Testing and Timing Analysis

Once you have written your implementation of topK, you should use our provided tests to confirm that the function works correctly. Additionally, you should add at least 1-2 more tests of your own to confirm that your function behaves as expected in all circumstances. When writing these tests, you should make use of the two asStream helper functions that we've provided with the starter code, which allow you to construct data streams from Vector<DataPoint> and ranges of int priorities. The stringstream return type of these functions is a type of istream, which means that you can pass the returned streams directly into the topK function. Note that for most of the provided tests, we choose to use the empty string as the name field of the DataPoint, since we really only care about the priority value – feel free to do the same in your student tests.
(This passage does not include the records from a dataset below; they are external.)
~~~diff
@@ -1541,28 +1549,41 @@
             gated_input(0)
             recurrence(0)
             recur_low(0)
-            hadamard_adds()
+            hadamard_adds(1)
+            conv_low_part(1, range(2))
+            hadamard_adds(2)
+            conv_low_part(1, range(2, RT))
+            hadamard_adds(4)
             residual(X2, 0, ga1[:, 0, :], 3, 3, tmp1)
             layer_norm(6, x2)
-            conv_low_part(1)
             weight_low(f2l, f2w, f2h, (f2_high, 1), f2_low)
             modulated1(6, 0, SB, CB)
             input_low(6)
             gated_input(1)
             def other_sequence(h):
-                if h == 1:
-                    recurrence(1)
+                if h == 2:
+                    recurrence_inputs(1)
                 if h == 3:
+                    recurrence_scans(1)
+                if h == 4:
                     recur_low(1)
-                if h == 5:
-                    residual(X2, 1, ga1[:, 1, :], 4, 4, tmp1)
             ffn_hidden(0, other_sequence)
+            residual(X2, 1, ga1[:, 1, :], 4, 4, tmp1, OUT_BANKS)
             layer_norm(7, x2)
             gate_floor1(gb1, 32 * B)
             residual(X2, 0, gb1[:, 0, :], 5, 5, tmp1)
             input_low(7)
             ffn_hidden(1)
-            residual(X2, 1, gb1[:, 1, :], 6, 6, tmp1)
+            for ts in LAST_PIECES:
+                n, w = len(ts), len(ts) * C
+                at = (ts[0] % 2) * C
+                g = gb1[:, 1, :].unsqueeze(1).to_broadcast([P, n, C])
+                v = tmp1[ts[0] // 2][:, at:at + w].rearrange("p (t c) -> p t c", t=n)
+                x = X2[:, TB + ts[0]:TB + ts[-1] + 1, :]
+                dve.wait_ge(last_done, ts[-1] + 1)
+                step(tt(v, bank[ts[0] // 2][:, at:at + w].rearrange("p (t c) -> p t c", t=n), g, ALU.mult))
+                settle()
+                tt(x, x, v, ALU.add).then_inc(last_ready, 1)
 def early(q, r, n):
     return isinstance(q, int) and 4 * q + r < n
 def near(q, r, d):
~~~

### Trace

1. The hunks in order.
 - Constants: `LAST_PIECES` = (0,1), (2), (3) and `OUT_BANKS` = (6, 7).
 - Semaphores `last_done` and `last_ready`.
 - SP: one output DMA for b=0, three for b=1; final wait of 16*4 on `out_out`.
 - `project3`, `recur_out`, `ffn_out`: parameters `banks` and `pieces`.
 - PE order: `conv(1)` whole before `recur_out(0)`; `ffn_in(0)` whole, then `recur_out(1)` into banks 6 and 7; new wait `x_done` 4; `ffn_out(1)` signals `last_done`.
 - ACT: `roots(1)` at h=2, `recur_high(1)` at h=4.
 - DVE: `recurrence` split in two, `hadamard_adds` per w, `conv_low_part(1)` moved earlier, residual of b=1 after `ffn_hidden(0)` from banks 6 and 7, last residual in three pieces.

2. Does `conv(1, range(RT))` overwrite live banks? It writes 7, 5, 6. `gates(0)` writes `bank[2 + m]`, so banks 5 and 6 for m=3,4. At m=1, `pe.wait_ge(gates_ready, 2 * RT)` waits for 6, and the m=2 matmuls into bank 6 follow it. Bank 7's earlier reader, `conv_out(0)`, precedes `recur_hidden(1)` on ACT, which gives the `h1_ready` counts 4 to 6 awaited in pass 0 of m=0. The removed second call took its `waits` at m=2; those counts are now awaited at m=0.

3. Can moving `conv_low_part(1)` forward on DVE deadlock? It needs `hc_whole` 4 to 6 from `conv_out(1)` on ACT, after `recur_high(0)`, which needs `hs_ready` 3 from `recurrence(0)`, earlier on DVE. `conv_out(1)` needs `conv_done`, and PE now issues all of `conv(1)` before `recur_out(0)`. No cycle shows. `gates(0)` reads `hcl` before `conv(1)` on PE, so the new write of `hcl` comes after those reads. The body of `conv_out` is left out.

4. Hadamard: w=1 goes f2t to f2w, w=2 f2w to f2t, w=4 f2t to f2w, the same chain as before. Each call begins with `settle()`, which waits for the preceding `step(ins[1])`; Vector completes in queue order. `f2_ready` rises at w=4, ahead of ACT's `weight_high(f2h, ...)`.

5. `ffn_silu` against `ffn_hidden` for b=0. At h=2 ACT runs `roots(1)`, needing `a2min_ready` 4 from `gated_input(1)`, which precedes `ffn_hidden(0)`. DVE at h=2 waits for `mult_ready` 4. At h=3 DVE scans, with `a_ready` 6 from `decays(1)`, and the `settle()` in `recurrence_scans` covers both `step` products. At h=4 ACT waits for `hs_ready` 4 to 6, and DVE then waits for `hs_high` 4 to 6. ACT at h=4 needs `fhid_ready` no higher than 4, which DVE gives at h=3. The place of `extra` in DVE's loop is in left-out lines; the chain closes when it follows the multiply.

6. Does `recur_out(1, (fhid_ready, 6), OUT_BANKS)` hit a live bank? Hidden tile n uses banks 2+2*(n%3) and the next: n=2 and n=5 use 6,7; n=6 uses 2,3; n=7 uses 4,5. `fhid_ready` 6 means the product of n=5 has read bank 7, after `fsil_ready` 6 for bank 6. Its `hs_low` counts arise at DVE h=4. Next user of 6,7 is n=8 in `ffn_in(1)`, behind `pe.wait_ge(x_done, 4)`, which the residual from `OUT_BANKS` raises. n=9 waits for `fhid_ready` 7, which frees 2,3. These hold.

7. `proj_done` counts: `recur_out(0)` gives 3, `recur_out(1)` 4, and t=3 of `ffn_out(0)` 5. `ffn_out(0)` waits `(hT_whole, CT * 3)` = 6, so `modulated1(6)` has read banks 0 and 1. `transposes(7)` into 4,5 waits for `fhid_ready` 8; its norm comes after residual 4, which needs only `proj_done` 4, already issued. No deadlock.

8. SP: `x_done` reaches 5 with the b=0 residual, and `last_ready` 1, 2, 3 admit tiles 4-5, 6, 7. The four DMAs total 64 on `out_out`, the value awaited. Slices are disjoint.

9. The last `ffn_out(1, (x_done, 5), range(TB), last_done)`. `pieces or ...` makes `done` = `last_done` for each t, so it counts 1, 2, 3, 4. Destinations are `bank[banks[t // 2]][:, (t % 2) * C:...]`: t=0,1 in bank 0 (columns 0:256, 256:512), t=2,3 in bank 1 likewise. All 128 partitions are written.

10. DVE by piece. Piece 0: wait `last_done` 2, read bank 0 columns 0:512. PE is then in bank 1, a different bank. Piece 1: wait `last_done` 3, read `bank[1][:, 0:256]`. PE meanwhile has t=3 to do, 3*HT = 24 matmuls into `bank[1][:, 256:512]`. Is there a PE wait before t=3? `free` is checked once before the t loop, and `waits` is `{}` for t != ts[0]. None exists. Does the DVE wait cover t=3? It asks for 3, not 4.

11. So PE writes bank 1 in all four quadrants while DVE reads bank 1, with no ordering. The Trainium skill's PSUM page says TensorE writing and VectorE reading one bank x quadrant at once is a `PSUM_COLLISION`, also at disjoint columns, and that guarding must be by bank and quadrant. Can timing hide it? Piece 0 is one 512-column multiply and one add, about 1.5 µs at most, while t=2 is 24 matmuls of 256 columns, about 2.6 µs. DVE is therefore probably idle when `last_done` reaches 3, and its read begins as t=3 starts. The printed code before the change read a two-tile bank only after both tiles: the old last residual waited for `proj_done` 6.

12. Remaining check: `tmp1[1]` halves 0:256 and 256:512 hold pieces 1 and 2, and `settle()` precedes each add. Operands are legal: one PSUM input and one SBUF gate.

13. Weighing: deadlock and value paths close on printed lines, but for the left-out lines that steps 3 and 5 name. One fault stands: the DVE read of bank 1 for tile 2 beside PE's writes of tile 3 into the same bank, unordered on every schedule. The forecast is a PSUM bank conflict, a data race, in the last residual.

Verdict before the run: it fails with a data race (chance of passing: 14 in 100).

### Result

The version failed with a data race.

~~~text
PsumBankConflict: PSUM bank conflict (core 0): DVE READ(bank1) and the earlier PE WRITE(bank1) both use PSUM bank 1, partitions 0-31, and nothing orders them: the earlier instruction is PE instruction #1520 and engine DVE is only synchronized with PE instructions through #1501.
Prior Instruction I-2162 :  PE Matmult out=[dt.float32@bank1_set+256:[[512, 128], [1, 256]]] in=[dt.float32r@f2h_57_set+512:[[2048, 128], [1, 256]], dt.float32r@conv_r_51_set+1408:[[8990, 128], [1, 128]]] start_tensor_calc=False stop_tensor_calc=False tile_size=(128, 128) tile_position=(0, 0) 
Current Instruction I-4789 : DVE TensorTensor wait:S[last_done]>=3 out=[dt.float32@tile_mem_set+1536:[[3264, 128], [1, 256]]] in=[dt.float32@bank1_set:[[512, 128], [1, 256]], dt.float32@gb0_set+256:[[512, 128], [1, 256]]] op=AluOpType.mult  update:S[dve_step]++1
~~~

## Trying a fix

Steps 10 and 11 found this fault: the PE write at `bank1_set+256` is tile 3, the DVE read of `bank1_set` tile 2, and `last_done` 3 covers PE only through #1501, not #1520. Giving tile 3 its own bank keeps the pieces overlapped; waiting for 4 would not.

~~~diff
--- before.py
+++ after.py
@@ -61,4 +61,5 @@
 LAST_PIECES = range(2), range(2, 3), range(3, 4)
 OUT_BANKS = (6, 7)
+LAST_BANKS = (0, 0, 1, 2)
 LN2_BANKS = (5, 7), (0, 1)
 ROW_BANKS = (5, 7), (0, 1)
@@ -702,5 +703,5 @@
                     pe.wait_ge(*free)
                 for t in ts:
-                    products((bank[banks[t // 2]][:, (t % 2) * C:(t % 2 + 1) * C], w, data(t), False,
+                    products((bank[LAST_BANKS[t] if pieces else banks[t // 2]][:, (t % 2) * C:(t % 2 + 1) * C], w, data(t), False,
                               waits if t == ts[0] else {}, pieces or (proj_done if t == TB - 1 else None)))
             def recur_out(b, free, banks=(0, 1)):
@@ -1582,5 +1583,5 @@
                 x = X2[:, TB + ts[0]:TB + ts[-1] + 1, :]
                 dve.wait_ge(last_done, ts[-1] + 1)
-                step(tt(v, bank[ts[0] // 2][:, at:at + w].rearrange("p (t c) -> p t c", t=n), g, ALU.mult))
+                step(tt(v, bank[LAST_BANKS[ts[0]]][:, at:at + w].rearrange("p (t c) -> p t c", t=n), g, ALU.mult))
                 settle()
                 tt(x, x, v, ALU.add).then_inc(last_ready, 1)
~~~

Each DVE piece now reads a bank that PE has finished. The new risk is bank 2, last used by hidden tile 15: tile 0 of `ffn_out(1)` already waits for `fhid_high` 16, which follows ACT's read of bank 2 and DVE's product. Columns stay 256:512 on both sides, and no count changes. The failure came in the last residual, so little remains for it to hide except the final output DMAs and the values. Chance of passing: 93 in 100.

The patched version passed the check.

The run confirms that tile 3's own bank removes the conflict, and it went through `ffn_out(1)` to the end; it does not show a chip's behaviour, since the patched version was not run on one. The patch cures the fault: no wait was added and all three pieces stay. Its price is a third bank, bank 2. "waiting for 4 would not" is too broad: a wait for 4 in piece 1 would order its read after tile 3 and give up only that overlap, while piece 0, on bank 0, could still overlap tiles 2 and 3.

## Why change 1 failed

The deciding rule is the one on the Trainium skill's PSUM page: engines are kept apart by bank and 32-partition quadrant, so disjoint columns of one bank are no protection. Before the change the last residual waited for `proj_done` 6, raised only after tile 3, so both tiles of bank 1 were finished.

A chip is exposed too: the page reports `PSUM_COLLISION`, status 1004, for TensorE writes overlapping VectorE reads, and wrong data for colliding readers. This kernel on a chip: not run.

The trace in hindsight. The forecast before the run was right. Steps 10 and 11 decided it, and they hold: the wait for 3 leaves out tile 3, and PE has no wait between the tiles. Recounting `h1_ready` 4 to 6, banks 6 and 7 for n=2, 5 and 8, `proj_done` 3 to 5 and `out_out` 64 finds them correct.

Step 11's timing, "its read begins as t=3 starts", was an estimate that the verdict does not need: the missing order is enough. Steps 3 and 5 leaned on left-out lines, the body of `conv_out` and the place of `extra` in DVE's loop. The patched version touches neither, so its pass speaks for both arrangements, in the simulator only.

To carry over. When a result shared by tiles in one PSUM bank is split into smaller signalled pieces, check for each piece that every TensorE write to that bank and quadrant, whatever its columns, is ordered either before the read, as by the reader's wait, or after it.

Finally, you should predict what you think the Big-O of the topK operation is when using a PQSortedArray as your auxiliary data structure. Then, run some time trials to determine the runtime of the topK operation. This runtime should be expressed in terms of two distinct variables: n, which represents the total number of elements in the data stream, and k, which represents the number of "top" elements that you are searching for. As you did in the last assignment, you should approach this task by first picking a fixed value of k and then varying different values (at least 4 distinct magnitudes) of n to see the relationship between the growth of n and the growth of the runtime. We have provided a timing test in the starter code that provides a framework on how to do this, so make sure to use that as a starting point. Then, switch it up and run some time trials that vary k while keeping n constant to figure out the relationship with k. Do the timing results match up with your prediction of the runtime?

Answer the following questions in short_answer.txt:

  • Q8. Given the runtime of PQSortedArray enqueue/dequeue, what will be the runtime of topK? Run some timing trials to confirm your prediction, and include the data you collected in your final answer.